27 February 2017

Securing the RDA Website

On Wednesday, March 1, the RDA website will change to serving all content and services over secure HTTP. The are multiple benefits to doing this and if you want to learn more, do a web search for "HTTP Everywhere" or "Securing the Web", for example.

For most users, this change will be barely noticeable. When you request an insecure URL (e.g. - http://rda.ucar.edu), your browser will receive a redirect message, and then the browser will initiate a new connection over HTTPS. You will see a padlock in the URL bar and the URL will begin with https, but otherwise all content will be the same and all services will perform as they currently do.

The RDA web server will also enable HTTP Strict Transport Security (HSTS) by sending an HSTS header message that tells your browser to only connect over secure HTTP in the future. If you have an HSTS-aware browser, then even if you type http://rda.ucar.edu into the URL bar, the browser will convert it to https://rda.ucar.edu for you before initiating the connection.
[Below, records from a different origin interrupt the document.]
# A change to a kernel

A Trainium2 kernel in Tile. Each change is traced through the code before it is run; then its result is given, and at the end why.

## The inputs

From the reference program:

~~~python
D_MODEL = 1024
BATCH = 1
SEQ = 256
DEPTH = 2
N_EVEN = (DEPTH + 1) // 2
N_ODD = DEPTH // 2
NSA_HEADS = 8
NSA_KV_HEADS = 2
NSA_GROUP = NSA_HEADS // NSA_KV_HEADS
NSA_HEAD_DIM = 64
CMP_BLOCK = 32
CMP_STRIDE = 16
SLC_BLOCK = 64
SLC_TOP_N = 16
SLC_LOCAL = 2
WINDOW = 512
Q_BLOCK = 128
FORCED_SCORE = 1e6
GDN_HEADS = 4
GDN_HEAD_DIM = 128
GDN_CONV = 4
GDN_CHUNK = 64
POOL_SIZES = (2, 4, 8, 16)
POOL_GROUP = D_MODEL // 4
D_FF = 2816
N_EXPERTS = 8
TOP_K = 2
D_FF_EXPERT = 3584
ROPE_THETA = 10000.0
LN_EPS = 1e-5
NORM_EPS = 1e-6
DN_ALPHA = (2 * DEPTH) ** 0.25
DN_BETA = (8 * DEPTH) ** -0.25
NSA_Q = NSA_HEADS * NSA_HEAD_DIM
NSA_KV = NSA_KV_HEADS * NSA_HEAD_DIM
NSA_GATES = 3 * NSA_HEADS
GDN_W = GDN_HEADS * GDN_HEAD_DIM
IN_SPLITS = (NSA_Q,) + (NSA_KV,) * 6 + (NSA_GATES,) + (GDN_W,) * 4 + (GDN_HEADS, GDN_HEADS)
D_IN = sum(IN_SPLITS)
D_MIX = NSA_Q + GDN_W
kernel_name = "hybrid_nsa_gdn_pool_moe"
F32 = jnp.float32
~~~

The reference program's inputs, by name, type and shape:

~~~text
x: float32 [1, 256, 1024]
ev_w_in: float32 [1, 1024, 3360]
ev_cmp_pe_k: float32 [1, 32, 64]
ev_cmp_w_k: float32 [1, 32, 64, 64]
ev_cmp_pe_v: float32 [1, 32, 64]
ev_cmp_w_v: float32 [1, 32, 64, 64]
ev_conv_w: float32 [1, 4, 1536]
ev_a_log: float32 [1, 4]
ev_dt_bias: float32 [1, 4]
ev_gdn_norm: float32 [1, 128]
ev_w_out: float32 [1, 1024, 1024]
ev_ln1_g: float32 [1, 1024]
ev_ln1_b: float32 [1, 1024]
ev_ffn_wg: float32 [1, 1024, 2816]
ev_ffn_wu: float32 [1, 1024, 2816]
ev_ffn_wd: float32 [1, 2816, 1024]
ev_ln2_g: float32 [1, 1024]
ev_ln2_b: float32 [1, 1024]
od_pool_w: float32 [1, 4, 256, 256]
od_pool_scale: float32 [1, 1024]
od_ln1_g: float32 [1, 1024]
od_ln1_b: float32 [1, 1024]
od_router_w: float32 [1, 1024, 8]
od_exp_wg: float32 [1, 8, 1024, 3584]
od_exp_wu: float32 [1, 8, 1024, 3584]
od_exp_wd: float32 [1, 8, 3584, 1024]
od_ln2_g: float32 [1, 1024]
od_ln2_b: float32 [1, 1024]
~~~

The main impact will be to users who are downloading data files via scripts that use curl. We have found that curl does not automatically follow a redirect - that will only happen if the "-L" flag is included with the curl command. Without the "-L" flag, users requesting a data file over http will receive a file that doesn't actually contain data - it will contain HTML that explains that the file has moved permanently. For curl scripts generated by the RDA server, we will begin including the "-L" flag as well as writing URLs beginning with https. If you have an older script generated by our server, or you have written your own script using curl, you will need to make the change yourself. We have found that wget (at least newer versions of it) will automatically follow the redirect.

If you run into any trouble after the change-over, please let us know right away at rdahelp@ucar.edu.

UPDATE (Mar 15): We discovered another issue - POST requests, even if the client follows the redirect, will not work because they get resubmitted as GET requests. This issue will affect both curl and wget. You will need to change URLs to https to get around this problem.